X = [{'bfdfb839adcb0d65'; 'bfd321a3cac82310'; '3fb2c901e3881e76'; '3fb959e84cffb53c'; 'bfd923574c548c76'; '3fe981e5460e628b'; 'bfe7593e647c9500'; 'bfd55218cb48782c'; 'bfb57515d9d721ea'},{'bfda0bf3eb4e5e1f';'bfd02ec349ca53a6';'bfe1c0d9dc202bd9';'3fe1a377131e0780';'bfe7ab8801039f07';'bfd1b76e89bc11be';'bfdb627dc0bf7d18';'3fb5af7472630848';'bfd0037068afd465'},{'bfd006ac63b40e10';'bfc3ab314a6ec61d';'bfc899de29ec8743';'bfa917a53710fed7';'bfadeb4364115031';'bfb8f8c624152c92';'bfe795f55efb725e';'bfd889dc052eea54';'bfdae40a6f5173fe'},{'3fbcd57cb673f3ac';'3fb49223b6e644a5';'bf93c6b5d66aa0bf';'bfe3b36f41a123b8';'bfdda90174dffdf2';'3fbaccedbe038737';'3fdba4c532c5ae6e';'3fdbd8b357eb9272';'bfb1c9491e77042e'}]

Y =zeros(3,3);
for N = 0:3
  for col = 0:2
    for row = 0:2
        Y(row + 1, col + 1)=hex2num(X{N*9+col*3+row+1});
    end
  end

  Original = Y

  [U, S, V] = svd (Y);

  Reconstructed = U * S * V'

  Diff = Original - Reconstructed

end
robertsonj3 commented 11 months ago

I have reduced the example for this issue.
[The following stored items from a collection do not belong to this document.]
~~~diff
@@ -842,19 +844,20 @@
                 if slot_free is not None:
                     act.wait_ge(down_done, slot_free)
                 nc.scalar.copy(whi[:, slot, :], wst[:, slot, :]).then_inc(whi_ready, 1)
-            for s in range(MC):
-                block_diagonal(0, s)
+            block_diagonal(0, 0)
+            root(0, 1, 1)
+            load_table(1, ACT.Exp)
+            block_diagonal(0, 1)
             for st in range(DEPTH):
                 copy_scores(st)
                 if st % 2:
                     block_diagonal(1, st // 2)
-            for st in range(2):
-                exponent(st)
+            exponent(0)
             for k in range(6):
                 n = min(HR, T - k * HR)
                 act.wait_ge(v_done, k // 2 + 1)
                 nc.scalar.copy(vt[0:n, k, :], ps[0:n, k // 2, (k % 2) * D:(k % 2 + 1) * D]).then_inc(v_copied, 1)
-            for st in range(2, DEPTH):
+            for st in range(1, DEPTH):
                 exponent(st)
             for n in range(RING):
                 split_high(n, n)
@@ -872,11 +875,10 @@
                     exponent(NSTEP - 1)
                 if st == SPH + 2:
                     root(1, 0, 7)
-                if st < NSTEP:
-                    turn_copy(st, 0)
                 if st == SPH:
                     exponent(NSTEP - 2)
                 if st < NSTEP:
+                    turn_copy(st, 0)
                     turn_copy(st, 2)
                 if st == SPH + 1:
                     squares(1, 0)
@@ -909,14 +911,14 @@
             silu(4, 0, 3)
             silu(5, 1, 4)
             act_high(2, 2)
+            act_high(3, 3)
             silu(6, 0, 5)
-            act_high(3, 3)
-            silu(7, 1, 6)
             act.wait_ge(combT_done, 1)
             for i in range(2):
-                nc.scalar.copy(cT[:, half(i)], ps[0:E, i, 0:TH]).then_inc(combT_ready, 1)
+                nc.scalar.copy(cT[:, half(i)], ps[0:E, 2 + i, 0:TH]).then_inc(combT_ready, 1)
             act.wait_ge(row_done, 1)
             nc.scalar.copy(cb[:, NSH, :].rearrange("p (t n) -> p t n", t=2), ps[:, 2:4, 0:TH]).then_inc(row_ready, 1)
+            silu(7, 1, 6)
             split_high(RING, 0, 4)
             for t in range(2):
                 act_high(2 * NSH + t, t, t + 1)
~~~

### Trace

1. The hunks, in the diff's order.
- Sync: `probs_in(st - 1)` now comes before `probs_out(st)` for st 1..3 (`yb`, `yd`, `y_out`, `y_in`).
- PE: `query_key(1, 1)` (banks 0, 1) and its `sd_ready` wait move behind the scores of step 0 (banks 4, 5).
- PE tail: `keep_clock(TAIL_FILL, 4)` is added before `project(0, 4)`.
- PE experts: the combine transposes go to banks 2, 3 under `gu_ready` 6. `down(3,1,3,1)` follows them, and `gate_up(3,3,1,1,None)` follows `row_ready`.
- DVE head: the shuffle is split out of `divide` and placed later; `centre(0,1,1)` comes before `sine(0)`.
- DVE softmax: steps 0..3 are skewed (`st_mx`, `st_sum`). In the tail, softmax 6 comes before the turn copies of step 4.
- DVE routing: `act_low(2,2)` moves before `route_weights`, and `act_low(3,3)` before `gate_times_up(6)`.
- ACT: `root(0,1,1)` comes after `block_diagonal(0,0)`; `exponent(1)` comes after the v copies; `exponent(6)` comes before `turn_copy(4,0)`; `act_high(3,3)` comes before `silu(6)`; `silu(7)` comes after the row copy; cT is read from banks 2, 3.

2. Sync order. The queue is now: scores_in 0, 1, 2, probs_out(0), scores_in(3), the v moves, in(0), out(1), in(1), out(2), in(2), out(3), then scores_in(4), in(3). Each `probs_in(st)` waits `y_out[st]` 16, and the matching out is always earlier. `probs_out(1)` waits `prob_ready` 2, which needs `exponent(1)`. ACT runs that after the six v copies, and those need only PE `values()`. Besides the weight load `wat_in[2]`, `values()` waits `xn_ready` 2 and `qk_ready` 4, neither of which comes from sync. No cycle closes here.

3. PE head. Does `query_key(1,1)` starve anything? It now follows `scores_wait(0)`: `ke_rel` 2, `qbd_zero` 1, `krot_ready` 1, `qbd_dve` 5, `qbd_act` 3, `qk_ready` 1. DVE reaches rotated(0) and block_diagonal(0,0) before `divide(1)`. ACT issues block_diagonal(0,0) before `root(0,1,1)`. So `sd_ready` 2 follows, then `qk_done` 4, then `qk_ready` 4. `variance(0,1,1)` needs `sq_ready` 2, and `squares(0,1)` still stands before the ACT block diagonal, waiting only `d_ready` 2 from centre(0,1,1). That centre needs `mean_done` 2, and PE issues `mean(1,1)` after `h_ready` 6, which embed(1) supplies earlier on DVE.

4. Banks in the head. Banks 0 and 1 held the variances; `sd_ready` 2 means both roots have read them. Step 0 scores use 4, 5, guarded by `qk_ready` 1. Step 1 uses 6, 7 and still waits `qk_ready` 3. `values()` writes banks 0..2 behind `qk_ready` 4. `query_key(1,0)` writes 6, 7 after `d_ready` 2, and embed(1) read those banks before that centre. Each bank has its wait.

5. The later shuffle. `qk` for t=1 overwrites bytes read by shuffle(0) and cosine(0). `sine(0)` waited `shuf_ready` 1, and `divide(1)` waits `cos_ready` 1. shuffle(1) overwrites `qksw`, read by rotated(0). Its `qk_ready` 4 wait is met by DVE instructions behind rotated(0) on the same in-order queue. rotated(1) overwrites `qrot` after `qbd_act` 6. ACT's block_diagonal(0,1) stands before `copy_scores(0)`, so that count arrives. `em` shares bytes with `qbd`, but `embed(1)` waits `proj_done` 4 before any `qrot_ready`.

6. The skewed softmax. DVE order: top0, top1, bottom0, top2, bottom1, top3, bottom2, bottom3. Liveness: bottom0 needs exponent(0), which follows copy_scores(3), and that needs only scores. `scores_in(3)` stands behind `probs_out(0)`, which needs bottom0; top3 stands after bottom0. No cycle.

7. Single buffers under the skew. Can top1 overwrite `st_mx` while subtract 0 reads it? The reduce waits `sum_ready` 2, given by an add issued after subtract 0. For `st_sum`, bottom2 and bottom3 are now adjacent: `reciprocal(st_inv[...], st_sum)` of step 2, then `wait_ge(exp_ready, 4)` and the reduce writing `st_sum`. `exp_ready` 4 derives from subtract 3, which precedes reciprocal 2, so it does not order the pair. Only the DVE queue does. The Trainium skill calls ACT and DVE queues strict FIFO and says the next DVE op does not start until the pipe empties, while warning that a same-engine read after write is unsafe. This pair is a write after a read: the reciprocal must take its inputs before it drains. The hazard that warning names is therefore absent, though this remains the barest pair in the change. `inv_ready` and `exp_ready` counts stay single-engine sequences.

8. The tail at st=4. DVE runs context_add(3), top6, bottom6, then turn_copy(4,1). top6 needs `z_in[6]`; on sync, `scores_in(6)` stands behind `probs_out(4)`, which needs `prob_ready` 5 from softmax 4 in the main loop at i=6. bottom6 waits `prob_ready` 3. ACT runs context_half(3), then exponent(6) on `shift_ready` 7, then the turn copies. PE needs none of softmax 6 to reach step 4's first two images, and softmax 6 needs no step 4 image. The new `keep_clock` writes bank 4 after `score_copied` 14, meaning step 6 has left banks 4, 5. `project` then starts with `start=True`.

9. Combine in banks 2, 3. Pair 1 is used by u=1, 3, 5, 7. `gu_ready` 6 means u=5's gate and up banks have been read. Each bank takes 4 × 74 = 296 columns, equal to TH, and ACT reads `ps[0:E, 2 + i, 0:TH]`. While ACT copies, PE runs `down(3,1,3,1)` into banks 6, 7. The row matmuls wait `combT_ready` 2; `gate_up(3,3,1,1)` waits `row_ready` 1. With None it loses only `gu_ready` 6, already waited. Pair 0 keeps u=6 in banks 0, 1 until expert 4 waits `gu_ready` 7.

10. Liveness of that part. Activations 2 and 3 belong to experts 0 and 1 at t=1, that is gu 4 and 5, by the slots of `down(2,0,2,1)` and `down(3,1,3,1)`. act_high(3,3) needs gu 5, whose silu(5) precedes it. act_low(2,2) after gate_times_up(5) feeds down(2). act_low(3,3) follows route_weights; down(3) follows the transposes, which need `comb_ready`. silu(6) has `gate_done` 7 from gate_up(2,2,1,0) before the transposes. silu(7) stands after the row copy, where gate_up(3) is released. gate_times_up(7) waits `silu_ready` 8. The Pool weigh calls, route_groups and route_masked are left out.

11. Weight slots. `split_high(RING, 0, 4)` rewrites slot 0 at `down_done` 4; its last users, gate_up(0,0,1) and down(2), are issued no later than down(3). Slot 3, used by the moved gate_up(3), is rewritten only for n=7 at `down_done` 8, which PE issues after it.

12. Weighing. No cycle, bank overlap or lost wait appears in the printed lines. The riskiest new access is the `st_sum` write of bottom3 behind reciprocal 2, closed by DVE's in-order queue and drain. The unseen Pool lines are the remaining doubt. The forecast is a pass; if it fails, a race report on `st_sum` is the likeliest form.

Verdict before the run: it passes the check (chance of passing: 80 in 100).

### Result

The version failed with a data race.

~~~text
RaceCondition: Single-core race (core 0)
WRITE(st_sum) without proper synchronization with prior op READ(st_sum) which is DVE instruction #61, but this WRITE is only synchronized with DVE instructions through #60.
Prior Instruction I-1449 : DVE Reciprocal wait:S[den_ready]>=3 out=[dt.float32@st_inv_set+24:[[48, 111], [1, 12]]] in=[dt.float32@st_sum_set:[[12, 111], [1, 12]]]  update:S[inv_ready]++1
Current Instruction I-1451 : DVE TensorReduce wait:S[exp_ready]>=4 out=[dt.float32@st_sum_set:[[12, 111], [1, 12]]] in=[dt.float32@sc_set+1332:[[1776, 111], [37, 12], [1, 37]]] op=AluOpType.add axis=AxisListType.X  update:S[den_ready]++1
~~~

I can update the test cases to flag this issue, but I don't know the SVD algorithm well enough to find the issue. Can anyone help with this issue or point me toward the documentation for the algorithm.

#[macro_use]
extern crate approx;

fn main() {
    let m = nalgebra::dmatrix![
        -0.49561922046651424, 0.09902812843184433, -0.7296440088872771;
        -0.29892821123989766, -0.3927820439732338, -0.3331357941805233;
        0.07337962918256288,  0.7971063965115531, -0.0838178307377643
    ];

    let svd = m.clone().svd(true, true);
    let m2 = svd.recompose().unwrap();
    assert_relative_eq!(&m, &m2, epsilon = 1e-5);
}

The epsilon value was selected to match the test cases in nalgebra.